Prediction Strategies Could Reduce Inappropriate Pediatric CT Scans
Strategies for when to recommend imaging scans for pediatric trauma patients predict with near 100% accuracy those who ultimately needed the scans and nearly 100% accuracy those who did not, according to a study funded by the Eunice Kennedy Shriver National Institute of Child Health and Human Development and published in The Lancet Child & Adolescent Health. The study was led by James F Holmes, MD, and Nathan Kuppermann, MD, of the University of California Davis, and colleagues.

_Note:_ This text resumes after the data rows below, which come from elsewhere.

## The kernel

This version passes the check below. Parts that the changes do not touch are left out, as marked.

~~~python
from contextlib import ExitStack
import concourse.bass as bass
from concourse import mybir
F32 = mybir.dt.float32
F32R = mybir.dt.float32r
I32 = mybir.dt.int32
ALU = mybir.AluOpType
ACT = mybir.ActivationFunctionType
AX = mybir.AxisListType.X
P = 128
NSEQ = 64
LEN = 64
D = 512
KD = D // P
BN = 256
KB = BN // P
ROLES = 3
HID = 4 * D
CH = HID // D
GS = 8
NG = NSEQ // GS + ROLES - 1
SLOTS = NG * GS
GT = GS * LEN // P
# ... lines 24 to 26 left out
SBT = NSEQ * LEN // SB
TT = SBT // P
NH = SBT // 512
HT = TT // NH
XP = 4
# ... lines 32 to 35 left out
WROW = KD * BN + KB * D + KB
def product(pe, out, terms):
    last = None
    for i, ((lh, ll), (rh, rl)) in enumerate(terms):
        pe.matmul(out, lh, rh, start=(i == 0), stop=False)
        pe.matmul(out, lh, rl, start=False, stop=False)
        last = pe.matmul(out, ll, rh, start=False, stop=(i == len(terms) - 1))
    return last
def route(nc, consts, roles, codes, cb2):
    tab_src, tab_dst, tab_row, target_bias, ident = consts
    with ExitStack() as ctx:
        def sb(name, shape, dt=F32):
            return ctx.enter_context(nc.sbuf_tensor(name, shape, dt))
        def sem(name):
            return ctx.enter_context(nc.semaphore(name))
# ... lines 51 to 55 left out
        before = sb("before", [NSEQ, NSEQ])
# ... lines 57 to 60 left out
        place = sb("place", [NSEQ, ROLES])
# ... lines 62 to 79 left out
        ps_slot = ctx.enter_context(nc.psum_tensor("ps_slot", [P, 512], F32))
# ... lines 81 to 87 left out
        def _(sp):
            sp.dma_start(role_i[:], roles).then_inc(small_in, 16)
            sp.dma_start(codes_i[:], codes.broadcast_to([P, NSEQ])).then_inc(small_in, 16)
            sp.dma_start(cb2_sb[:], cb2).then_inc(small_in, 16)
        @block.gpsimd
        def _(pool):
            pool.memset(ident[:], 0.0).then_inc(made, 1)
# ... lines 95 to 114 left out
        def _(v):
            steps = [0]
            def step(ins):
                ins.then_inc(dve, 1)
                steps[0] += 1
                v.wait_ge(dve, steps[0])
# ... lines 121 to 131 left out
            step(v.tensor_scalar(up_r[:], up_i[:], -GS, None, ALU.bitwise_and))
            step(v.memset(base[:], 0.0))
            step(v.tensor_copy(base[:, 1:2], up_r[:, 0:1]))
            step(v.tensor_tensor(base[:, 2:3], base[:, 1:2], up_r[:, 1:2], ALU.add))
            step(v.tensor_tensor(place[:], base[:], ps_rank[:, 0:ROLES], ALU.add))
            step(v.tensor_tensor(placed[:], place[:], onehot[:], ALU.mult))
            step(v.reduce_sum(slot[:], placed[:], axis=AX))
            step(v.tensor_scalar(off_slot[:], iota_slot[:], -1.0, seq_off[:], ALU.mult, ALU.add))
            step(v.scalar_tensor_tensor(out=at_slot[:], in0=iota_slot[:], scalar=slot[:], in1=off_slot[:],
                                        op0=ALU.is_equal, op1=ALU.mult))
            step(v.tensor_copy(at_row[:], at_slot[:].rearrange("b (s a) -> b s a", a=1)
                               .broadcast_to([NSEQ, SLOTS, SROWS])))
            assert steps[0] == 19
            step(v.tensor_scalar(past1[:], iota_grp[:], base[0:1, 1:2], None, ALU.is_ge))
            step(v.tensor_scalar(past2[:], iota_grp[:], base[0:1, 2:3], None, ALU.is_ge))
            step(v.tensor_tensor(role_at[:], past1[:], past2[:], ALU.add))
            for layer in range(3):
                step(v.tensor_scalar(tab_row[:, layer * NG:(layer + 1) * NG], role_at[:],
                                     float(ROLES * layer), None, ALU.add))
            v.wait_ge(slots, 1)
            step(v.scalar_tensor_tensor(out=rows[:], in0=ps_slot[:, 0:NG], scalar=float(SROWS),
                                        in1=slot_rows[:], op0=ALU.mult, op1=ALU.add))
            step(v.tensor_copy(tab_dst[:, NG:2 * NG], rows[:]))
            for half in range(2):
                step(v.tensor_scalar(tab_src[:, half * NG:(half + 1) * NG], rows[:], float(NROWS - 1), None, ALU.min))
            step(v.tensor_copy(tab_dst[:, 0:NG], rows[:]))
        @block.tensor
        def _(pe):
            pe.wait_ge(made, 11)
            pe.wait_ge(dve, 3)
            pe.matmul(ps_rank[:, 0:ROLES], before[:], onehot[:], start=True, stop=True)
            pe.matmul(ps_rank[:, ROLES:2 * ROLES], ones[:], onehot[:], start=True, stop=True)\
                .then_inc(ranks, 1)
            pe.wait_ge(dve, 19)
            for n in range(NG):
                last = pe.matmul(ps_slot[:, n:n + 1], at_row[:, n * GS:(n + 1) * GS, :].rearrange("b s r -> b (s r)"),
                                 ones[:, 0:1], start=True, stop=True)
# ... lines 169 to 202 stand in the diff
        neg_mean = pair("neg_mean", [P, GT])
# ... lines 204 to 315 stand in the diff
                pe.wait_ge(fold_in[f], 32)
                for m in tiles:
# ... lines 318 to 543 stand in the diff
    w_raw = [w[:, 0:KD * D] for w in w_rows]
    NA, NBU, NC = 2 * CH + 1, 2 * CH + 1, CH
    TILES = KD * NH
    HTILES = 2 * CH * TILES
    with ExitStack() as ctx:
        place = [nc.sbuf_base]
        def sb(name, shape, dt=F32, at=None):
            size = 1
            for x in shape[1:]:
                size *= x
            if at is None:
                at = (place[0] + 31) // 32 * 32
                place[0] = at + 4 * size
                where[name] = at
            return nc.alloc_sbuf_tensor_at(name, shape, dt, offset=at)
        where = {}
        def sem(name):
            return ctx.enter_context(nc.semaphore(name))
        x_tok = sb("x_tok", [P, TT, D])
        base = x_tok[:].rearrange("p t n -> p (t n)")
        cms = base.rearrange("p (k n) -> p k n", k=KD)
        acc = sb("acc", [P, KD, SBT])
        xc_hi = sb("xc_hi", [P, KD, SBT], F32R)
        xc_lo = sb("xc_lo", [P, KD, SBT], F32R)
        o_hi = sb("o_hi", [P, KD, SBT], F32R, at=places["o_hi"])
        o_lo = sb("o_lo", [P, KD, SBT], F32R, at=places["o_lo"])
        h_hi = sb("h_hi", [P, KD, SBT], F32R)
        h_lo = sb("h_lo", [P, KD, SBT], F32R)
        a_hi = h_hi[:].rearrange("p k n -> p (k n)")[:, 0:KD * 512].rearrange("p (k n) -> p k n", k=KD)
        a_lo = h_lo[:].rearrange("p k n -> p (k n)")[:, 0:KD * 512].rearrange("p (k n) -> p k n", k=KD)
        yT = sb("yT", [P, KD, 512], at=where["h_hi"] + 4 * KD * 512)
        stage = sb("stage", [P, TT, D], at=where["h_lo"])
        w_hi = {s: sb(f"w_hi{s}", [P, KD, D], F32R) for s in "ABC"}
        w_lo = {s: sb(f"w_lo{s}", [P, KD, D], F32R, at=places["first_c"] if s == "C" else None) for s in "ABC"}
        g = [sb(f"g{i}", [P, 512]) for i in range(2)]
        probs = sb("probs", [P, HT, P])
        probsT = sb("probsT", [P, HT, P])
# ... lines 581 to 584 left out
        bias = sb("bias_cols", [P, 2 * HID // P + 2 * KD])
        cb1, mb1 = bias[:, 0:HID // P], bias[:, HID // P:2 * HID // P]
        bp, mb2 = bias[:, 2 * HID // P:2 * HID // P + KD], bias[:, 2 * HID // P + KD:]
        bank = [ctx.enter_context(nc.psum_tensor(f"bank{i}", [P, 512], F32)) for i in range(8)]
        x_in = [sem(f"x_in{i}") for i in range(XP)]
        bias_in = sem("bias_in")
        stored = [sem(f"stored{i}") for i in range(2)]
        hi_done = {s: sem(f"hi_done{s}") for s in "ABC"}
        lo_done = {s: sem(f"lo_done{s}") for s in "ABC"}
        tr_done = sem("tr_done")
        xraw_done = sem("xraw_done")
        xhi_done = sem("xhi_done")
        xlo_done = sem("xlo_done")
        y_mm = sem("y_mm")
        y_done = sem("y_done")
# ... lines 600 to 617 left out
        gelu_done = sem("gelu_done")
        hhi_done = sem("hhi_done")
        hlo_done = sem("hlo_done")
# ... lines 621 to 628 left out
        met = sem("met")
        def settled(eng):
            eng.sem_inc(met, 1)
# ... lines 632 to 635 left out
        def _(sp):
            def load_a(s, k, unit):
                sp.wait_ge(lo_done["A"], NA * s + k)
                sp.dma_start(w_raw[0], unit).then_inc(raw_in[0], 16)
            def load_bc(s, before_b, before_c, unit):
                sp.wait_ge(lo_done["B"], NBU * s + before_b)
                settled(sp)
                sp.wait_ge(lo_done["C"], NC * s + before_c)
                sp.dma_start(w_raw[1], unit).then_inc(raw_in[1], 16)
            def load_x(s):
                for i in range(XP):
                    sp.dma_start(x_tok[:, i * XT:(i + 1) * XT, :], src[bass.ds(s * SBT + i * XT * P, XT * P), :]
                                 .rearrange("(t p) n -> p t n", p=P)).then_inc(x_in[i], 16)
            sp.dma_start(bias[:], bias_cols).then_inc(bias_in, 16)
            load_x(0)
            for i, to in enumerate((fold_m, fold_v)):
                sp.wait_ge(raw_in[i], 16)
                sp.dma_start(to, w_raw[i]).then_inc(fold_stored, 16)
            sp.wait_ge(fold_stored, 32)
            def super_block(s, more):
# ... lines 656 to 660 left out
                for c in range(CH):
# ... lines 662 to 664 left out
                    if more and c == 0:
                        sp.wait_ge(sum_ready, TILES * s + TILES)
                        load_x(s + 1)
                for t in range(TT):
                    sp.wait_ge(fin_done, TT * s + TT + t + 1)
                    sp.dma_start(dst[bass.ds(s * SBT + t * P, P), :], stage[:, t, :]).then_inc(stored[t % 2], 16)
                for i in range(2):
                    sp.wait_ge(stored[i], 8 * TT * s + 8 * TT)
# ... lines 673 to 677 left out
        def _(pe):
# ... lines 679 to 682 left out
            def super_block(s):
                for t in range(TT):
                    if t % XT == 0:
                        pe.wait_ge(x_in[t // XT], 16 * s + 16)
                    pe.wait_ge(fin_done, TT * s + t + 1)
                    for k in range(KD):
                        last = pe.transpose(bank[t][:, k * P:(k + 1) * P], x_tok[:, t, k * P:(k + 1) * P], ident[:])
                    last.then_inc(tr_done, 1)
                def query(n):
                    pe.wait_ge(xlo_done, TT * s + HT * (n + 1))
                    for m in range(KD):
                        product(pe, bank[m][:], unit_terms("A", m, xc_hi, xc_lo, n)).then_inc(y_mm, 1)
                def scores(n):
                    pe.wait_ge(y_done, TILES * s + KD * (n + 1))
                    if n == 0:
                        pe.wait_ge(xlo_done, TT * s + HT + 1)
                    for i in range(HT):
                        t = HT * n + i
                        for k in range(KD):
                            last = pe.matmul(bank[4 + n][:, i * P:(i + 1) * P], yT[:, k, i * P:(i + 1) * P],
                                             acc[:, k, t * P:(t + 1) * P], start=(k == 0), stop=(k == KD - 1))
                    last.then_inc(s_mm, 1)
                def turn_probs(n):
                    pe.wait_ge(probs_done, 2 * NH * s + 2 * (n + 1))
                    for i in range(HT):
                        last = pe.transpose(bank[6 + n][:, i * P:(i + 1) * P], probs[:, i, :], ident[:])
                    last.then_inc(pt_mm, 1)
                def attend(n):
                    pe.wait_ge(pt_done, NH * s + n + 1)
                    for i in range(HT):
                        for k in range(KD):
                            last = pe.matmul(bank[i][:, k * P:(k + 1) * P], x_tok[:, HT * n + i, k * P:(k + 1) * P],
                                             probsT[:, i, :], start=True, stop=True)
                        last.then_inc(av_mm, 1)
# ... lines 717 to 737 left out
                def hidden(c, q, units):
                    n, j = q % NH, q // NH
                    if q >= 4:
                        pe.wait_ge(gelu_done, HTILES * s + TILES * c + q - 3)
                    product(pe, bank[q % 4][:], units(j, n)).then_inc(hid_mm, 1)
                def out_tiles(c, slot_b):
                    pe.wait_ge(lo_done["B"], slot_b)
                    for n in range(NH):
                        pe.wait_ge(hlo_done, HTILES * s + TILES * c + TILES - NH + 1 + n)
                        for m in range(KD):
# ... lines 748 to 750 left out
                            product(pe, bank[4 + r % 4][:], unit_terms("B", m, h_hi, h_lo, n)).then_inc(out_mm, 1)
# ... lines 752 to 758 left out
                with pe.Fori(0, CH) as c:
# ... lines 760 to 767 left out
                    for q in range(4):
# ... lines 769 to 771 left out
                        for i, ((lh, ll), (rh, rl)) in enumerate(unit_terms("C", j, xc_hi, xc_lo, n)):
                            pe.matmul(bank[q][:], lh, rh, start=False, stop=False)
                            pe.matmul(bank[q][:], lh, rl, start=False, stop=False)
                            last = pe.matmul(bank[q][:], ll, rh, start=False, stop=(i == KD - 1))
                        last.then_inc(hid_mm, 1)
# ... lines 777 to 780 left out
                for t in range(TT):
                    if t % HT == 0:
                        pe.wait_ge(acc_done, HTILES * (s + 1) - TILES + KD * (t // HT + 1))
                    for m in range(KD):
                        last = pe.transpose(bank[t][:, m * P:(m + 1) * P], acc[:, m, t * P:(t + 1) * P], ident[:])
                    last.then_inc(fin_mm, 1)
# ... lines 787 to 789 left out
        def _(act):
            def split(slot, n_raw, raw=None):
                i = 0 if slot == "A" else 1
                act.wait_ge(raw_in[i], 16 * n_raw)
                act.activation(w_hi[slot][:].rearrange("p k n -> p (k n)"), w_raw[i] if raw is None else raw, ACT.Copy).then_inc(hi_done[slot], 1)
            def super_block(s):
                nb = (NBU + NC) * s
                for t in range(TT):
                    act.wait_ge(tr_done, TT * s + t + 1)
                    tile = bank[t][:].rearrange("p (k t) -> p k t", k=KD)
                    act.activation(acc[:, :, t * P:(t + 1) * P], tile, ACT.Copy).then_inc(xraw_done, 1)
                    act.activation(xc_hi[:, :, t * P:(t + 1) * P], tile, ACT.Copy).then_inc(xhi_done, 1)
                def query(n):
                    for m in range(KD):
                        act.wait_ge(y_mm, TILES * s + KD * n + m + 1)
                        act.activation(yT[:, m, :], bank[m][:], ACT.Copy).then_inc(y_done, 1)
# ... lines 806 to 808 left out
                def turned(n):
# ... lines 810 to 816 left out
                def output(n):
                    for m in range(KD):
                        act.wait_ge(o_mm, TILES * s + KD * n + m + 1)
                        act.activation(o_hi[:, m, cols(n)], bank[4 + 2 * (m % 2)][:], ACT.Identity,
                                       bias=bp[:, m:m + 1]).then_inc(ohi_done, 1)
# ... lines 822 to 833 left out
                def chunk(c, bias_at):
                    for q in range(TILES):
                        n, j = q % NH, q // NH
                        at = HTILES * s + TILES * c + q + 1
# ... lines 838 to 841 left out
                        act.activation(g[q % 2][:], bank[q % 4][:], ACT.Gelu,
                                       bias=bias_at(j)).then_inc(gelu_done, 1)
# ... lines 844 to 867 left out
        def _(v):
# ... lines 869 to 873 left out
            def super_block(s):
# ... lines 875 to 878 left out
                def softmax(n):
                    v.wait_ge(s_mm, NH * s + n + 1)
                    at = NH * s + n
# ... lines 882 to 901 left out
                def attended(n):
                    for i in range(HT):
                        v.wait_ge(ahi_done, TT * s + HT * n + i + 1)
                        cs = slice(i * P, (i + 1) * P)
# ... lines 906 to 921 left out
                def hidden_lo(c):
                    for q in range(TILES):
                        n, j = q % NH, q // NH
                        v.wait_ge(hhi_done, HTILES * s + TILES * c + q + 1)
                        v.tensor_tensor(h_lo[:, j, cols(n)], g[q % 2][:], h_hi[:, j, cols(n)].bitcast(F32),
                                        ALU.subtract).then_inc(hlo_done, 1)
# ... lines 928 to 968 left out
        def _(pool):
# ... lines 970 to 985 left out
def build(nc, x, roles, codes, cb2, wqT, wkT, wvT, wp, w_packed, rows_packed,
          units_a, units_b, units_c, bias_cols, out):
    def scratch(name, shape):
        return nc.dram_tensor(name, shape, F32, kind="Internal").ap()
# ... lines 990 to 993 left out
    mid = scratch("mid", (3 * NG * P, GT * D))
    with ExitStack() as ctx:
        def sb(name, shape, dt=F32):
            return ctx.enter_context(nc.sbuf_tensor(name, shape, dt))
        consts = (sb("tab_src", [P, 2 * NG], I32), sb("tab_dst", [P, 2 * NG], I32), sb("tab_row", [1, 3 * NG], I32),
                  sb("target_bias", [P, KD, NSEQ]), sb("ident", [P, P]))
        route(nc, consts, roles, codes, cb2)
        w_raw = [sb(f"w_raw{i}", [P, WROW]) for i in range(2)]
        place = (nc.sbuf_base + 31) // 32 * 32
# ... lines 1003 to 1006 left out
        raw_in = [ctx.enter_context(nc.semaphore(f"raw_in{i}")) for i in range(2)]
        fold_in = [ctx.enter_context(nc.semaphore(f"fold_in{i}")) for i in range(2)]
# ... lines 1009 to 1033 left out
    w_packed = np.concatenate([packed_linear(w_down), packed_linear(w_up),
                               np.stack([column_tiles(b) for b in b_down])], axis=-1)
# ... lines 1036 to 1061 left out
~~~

These strategies, or prediction rules, seek to avoid unneeded CT scans for children and adolescents with suspected abdominal and traumatic brain injuries. Although essential for identifying injuries in various parts of the body, the scans pose a slight increase in cancer risk, particularly for small children. The study authors concluded that the rules minimize inappropriate use of CT scans for evaluating children and youth for abdominal or head trauma.
The rules distinguished 100% of children with abdominal injuries undergoing physician evaluation and 100% of children under two years with clinically important brain injuries who needed CT scans from those who did not. However, the prediction rule failed to identify a small percentage of children older than two years who needed head scans from those who did not.
The Pediatric Emergency Care Applied Research Network (PECARN) developed prediction rules for use in children under evaluation in emergency departments to distinguish those with low risk for serious abdominal or brain injuries, who do not need CT scanning, from those at high risk who need such scanning.
For the current study, researchers validated the PECARN prediction rules by evaluating 7,542 children with blunt abdominal trauma and 19,999 children with head trauma in the emergency departments at 6 sites.
After enrollment, patients were evaluated by emergency department physicians, who prescribed treatment, and decided whether a patient would undergo a CT scan. After the evaluation, but before the results of any scans were available, patients were then evaluated with the PECARN rules.
Of the 7,542 children enrolled in the abdominal trauma group, the PECARN rule predicted 100% of the children who had serious abdominal injuries (145 patients) and 100% of the 3,488 of the patients who did not.
The authors evaluated head trauma patients in two groups: those younger than two years old, and those older than age two. Of the 5,647 children younger than two in the head trauma group, the PECARN rule correctly identified 100% of the 42 children who had significant brain injuries and 100%of the 2,940 who did not. Of the 14,352 children two years and older in the head trauma group, the rule identified 98.8% (168 out of 170) of children who had significant brain injuries and nearly 100% (6,015 out of 6,017) who did not.
The authors concluded that the study validated the prediction rules for pediatric abdominal or head trauma with a high degree of accuracy and can be considered safe for minimizing inappropriate CT scans in children needing care for abdominal or head trauma.